Work out the count of lines in the entries below that include "bhmd", and write only that count.

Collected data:
+ + +

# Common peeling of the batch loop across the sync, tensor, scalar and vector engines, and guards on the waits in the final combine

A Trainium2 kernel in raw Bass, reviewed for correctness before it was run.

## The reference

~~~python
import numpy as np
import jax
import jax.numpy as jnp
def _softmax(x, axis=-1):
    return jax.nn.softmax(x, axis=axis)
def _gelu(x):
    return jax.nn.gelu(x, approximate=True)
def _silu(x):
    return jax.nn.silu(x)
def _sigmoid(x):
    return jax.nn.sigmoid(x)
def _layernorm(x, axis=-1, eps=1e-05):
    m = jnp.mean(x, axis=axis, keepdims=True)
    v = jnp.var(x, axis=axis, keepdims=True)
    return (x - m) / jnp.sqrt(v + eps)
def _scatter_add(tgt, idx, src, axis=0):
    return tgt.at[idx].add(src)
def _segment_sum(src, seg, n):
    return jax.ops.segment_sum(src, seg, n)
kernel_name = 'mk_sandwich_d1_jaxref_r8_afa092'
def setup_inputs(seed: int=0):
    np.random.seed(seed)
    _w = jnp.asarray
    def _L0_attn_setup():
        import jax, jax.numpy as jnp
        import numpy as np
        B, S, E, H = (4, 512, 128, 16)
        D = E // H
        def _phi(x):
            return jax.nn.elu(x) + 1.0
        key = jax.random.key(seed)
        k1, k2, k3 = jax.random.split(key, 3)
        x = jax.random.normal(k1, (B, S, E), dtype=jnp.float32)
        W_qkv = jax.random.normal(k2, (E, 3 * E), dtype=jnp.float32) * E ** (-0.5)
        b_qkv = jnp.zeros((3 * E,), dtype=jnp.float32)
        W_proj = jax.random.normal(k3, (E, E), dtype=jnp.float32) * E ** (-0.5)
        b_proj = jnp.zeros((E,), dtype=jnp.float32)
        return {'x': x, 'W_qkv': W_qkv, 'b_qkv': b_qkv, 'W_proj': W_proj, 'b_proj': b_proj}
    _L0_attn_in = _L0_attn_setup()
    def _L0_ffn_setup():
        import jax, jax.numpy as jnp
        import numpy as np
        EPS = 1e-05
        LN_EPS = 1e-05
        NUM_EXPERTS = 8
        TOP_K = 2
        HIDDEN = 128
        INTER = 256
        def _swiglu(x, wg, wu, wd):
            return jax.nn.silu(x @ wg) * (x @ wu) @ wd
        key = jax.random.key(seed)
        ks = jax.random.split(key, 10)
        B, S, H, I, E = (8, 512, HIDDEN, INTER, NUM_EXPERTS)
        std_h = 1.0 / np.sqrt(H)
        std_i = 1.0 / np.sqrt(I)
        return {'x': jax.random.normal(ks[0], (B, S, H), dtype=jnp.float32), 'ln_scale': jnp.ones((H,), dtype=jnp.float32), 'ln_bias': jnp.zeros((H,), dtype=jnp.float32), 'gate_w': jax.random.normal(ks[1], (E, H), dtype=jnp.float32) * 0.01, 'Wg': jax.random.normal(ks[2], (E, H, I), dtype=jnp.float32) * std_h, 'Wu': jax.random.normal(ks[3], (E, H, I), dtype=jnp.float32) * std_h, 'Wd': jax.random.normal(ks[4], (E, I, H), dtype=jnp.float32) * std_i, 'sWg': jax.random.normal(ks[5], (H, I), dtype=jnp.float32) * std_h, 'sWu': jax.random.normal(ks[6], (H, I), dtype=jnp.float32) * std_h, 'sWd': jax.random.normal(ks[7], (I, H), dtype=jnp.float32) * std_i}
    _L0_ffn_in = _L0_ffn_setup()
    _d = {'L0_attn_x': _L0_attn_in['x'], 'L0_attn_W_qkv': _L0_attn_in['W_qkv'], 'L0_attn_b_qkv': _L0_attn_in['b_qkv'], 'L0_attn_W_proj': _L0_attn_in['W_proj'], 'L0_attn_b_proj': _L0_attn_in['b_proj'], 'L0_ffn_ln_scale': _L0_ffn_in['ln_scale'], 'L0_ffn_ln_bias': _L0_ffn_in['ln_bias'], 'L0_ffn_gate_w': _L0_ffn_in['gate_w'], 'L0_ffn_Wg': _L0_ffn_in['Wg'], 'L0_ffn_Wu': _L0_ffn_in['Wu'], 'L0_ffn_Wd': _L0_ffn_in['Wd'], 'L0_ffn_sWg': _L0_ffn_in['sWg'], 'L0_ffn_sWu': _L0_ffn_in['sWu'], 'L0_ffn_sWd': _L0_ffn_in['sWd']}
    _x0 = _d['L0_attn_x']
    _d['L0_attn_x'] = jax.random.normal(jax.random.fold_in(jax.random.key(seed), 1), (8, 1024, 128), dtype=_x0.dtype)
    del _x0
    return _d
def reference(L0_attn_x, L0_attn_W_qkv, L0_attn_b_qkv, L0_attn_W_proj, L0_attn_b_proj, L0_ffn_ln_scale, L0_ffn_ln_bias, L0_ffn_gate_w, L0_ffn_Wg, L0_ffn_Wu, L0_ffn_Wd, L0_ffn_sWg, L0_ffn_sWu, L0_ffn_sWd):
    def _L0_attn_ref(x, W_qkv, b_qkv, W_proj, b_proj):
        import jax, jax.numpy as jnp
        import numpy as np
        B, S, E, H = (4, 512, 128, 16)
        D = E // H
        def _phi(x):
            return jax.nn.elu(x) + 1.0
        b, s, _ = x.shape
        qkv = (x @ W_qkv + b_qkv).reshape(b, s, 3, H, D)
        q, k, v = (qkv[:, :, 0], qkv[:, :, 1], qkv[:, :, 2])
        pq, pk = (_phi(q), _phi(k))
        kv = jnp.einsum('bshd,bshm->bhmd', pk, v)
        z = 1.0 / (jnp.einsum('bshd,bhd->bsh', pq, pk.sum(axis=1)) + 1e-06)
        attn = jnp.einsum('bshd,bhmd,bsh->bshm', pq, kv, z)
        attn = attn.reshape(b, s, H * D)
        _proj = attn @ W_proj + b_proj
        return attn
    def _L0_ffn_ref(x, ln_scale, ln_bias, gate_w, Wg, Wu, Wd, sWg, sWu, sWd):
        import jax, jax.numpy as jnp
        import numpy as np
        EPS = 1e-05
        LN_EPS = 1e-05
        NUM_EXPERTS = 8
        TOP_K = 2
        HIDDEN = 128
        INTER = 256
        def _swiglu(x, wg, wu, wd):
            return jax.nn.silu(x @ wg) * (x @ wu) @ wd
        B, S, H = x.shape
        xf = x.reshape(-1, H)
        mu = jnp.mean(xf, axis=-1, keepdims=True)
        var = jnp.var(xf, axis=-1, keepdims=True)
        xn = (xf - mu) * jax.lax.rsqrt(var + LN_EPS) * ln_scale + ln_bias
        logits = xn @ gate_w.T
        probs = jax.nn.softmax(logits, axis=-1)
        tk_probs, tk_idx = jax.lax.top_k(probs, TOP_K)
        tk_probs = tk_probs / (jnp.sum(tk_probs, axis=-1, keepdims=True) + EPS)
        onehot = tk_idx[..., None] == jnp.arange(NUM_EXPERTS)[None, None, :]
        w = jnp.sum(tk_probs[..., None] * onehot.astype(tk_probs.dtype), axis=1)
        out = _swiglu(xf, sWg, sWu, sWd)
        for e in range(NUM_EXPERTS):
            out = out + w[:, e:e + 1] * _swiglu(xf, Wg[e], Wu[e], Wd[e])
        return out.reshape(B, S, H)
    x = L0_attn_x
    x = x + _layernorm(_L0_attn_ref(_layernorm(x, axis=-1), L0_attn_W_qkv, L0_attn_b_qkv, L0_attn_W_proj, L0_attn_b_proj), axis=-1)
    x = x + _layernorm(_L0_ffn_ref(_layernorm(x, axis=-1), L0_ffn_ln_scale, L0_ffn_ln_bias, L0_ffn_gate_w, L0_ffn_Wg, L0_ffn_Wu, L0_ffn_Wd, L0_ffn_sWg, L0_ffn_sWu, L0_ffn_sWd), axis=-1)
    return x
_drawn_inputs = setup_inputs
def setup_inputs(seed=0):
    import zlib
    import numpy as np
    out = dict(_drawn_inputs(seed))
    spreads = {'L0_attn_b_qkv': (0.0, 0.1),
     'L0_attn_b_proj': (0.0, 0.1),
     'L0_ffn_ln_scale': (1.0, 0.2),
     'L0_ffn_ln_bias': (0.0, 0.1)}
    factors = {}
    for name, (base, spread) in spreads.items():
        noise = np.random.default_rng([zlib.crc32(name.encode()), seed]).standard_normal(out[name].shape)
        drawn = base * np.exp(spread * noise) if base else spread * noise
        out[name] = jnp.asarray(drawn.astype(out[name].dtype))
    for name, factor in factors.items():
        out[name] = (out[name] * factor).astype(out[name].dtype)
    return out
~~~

+ + +

Your solution:
2